Rumors: Apple's 'iPad 3' prototype may very well be out there, but don't look for it this year by Matt Peckham | @mattpeckham | September 16, 2011 | + Tweet

It sounds like prototypes (yes, plural) of Apple’s iPad 3 might already be floating around the "supply chain," but don’t go looking for next-generation tablets this year because... why not? If you’re sitting on 68.3% of the tablet market (according to IDC’s latest 2Q 2011 report), and your nearest competitor (that’d be Google’s Android) fell from 34% to 26.8% market share during the same period, where’s the rush?

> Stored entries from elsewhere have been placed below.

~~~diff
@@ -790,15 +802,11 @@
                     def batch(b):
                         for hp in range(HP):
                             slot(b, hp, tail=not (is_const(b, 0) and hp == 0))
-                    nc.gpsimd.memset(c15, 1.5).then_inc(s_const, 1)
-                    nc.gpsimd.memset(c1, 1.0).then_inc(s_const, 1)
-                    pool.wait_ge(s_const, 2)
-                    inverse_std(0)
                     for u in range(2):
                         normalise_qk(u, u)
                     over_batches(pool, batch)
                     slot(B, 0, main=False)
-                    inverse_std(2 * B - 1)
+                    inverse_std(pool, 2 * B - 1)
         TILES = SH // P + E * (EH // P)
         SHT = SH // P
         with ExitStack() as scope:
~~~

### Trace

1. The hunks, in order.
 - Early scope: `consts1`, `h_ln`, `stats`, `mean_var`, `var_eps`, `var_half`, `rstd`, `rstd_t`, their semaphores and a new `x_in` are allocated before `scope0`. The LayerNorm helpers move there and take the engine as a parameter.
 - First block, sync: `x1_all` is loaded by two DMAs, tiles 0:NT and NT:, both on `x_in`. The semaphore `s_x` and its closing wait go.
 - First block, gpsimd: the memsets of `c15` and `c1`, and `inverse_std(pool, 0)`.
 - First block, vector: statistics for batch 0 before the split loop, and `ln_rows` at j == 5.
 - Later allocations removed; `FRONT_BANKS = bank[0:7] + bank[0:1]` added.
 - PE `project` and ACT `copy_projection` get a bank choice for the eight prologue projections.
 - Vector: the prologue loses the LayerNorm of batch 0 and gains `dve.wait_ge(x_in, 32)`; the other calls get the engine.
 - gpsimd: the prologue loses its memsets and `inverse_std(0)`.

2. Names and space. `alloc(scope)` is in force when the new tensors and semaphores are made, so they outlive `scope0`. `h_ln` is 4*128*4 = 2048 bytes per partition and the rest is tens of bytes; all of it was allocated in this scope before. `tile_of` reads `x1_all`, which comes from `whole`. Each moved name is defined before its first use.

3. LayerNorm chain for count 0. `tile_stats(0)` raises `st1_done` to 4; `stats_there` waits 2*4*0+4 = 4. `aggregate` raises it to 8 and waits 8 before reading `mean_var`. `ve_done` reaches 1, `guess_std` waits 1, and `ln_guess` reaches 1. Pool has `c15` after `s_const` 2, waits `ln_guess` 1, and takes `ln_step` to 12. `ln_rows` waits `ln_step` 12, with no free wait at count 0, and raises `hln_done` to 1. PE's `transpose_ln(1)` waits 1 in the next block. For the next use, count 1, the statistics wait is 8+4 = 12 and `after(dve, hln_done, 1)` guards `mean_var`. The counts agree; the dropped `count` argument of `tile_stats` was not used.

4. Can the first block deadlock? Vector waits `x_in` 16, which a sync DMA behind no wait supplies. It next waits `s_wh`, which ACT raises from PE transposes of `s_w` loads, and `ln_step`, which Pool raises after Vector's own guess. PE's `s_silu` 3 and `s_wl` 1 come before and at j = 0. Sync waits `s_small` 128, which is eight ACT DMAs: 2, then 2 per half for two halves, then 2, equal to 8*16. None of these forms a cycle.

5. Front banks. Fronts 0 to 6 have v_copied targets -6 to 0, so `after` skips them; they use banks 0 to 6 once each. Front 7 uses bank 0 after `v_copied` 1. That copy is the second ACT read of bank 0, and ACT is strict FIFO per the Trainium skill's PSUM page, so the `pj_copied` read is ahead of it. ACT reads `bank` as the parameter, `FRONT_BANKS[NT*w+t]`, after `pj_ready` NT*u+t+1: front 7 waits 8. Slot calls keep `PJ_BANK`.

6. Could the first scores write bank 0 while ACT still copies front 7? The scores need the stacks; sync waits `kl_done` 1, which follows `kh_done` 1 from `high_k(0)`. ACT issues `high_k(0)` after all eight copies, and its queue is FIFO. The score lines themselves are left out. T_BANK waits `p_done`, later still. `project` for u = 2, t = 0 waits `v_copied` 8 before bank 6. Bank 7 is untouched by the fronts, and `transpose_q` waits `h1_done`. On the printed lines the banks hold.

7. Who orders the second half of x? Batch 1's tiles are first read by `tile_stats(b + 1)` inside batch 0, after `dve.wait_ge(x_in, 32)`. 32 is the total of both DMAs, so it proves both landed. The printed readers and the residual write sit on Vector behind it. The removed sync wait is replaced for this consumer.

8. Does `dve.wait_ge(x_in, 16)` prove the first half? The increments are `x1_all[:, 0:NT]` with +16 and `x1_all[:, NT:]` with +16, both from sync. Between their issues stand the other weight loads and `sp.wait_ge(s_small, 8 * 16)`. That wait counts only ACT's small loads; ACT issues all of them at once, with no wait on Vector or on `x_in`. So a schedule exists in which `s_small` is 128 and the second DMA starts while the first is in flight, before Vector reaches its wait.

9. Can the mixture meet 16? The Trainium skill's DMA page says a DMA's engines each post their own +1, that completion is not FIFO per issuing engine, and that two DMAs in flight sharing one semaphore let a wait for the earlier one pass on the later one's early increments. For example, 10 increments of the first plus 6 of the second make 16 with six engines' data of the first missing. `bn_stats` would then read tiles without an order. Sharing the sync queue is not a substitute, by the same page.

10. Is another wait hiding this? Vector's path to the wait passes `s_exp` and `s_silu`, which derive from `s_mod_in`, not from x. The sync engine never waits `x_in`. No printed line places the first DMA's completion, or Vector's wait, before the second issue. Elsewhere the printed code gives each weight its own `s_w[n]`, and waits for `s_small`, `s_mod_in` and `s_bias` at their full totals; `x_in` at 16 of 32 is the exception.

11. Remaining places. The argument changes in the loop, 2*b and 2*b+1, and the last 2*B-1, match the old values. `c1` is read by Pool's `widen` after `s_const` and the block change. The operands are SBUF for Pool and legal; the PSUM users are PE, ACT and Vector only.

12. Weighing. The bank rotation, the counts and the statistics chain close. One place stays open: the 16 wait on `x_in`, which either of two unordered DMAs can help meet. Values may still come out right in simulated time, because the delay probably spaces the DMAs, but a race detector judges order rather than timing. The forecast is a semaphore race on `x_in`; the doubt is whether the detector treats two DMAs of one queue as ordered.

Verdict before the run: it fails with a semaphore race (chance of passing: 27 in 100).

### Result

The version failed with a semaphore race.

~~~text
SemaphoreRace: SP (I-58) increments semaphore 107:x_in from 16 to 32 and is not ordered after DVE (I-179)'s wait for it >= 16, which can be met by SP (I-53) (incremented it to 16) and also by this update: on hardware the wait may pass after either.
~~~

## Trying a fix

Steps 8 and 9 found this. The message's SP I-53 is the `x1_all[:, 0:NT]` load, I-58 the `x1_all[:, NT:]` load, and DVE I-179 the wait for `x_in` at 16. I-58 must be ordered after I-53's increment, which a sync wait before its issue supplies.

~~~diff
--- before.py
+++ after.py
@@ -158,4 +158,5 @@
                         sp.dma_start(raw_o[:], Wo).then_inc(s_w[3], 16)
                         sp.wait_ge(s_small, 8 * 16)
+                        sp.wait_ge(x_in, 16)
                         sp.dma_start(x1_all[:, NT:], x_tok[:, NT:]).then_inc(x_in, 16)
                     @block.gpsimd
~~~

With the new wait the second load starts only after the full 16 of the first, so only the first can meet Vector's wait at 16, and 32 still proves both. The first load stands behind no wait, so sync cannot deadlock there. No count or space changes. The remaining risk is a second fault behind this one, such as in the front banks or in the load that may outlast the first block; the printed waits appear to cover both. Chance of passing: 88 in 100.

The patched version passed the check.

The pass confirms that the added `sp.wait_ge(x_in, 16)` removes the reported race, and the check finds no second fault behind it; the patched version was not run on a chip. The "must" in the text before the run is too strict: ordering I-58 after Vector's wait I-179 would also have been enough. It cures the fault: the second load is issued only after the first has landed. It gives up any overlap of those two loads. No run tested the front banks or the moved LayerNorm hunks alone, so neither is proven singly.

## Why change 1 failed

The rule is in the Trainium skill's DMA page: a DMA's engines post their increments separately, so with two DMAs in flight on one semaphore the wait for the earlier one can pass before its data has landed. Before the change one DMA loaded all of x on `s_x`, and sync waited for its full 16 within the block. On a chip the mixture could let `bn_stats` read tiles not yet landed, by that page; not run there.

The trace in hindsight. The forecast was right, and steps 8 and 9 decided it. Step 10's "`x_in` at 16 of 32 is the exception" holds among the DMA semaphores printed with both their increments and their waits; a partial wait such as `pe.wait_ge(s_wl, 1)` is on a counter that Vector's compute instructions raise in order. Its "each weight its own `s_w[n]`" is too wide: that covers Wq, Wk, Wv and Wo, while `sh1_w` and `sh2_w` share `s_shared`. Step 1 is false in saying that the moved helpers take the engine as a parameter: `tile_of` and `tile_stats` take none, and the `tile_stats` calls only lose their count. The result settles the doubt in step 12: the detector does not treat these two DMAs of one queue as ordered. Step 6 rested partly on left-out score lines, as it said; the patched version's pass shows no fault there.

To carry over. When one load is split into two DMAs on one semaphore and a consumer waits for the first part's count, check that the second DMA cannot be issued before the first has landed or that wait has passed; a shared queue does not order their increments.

That’s JP Morgan analyst Mark Moskowitz’s reasoning, anyway. He just told Apple Insider — and really, no surprise here — that his "conversations with industry insiders" indicate Apple’s third-generation iPad won’t arrive until sometime in 2012 (more: IDC: iPad 2, PlayBook Pummel Android Market Share Last Quarter). And some more Captain-Obvious thinking: "In our view, Apple shouldn’t feel rushed," says Moskowitz. "Other tablet participants have stumbled so far, and that trend line could continue well into 2012."

IDC’s take is a little more pessimistic (for Apple). In yesterday’s report, the intelligence firm projected Android OS-based tablet shares would continue their nosedive through Q3 2011, then bounce back a bit in Q4. Meanwhile, analysts expect iOS market share to dip in 2012 as competing platforms begin taking bigger bites.

We’ve "heard" the iPad 3 is coming in 2011 "rumors" for several months now. Who knows where they start, or why. One of the more recent we covered involved iPads getting a "better screen," plus support for 4G LTE networks. Some have even suggested the next iPad won’t be a true third-generation device so much as an extension to the current generation of the iPad family.

In the meantime, just lean back and watch empires crumble — or at least something resembling that, after the company announced yesterday that its BlackBerry PlayBook sales had fallen from 500,000 to a mere 200,000, prompting analysts to downgrade the company to ouch-more "underperform."